You can test the owl method by simulating data. We create a reward function so that we know what the optimal treatment is for every patient. You can then train an OWL classifier on your data and see how well it fits the optimal classifier.
for example:
I am all U([-1,1]) distribution. I randomly and uniformly gave patients one of three treatments {1,2,3}.

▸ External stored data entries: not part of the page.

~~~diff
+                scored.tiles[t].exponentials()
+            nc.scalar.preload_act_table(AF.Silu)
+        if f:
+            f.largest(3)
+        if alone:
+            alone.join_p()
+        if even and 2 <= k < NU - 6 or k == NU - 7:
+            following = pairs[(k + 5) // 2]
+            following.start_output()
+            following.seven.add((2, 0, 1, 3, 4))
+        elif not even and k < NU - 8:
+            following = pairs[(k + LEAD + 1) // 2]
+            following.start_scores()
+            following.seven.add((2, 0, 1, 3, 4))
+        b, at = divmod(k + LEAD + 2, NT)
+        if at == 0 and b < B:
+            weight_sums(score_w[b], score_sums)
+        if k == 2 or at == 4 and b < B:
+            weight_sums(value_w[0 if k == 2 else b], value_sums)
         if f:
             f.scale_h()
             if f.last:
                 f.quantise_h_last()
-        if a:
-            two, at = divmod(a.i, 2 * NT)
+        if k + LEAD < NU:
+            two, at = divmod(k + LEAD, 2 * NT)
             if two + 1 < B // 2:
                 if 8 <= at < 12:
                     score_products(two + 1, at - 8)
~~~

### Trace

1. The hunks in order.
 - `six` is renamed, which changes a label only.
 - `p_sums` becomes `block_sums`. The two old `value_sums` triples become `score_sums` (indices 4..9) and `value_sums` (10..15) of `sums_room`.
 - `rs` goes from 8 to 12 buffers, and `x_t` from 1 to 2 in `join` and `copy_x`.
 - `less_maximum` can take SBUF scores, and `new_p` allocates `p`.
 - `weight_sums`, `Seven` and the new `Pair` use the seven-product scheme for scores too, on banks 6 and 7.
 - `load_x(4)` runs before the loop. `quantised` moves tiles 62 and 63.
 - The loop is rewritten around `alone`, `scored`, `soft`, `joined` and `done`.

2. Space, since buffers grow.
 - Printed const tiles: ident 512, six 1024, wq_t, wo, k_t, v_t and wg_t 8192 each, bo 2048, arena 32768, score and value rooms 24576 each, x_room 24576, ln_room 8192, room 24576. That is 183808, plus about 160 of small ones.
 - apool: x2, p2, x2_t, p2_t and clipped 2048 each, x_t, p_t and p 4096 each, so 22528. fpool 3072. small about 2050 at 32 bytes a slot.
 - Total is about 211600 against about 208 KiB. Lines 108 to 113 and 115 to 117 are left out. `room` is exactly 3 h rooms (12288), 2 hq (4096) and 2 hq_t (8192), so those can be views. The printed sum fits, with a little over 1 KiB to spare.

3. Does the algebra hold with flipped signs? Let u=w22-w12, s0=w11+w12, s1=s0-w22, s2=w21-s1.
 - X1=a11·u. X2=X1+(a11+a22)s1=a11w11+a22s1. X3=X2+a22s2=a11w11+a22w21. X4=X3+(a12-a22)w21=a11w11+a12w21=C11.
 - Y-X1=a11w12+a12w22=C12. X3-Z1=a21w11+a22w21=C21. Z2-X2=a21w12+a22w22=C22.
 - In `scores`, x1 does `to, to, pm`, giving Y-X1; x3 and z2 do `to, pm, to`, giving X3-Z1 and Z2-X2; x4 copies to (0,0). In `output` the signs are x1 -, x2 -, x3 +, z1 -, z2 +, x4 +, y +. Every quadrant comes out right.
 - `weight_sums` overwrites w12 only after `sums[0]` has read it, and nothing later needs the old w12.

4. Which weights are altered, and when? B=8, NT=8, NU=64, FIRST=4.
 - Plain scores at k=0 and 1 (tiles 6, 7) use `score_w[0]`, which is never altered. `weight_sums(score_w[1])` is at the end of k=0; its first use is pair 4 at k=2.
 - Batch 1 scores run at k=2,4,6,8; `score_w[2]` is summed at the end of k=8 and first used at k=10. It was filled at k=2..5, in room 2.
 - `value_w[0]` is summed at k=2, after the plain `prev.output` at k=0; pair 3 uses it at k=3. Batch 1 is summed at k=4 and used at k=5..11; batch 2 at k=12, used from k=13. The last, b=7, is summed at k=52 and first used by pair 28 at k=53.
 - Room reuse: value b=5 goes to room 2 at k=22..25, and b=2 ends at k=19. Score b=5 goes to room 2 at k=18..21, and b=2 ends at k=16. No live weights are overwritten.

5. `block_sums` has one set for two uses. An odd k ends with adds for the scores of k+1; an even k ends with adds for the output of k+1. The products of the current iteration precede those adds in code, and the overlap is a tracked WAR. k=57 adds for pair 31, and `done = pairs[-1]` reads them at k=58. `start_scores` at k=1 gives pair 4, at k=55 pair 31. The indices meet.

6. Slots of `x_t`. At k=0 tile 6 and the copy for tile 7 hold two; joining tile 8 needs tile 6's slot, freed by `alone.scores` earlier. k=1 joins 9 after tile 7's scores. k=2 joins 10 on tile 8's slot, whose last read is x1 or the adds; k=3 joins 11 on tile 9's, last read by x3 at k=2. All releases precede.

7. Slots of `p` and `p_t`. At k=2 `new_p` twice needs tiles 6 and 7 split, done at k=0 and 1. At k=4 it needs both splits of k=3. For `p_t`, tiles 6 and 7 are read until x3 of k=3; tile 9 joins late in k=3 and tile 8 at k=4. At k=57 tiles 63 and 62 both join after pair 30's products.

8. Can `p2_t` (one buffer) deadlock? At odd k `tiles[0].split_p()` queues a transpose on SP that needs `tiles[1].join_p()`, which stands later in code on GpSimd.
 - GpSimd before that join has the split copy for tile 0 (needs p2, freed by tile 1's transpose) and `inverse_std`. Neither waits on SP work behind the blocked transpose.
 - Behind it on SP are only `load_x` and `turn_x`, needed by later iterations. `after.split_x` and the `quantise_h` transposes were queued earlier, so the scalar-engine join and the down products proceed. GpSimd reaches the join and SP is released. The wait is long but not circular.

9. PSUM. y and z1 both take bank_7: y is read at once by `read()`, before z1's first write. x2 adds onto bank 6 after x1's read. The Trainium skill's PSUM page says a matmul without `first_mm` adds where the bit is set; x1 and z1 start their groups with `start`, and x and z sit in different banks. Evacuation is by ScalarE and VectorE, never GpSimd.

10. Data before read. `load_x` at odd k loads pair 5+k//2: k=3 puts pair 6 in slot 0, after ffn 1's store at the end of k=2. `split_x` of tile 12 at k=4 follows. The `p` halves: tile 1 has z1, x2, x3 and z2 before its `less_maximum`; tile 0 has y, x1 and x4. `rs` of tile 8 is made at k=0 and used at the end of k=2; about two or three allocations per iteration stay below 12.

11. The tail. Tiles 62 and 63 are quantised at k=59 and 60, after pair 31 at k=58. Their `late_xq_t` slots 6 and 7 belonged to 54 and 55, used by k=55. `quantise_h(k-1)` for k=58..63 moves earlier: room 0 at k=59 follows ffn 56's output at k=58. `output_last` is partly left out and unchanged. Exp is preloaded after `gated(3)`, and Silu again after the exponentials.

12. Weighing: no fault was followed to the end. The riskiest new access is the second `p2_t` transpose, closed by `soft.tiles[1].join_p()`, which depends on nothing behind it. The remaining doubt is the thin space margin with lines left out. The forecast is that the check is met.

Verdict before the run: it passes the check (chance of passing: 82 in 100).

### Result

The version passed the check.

The response function is sampled from the N(μ, 1) distribution. Where μ = (X₁ + X2)*I(T=1) + (X₁ —
# This code block creates the data for the simulation
import numpy as npn_train = 500 # I purposely chose a small training set to simulate a medical trial
n_col = 50 # This is the number of features
n_test = 1000
X_train = np.random.uniform(low = -1, high = 1, size = (n_train, n_col))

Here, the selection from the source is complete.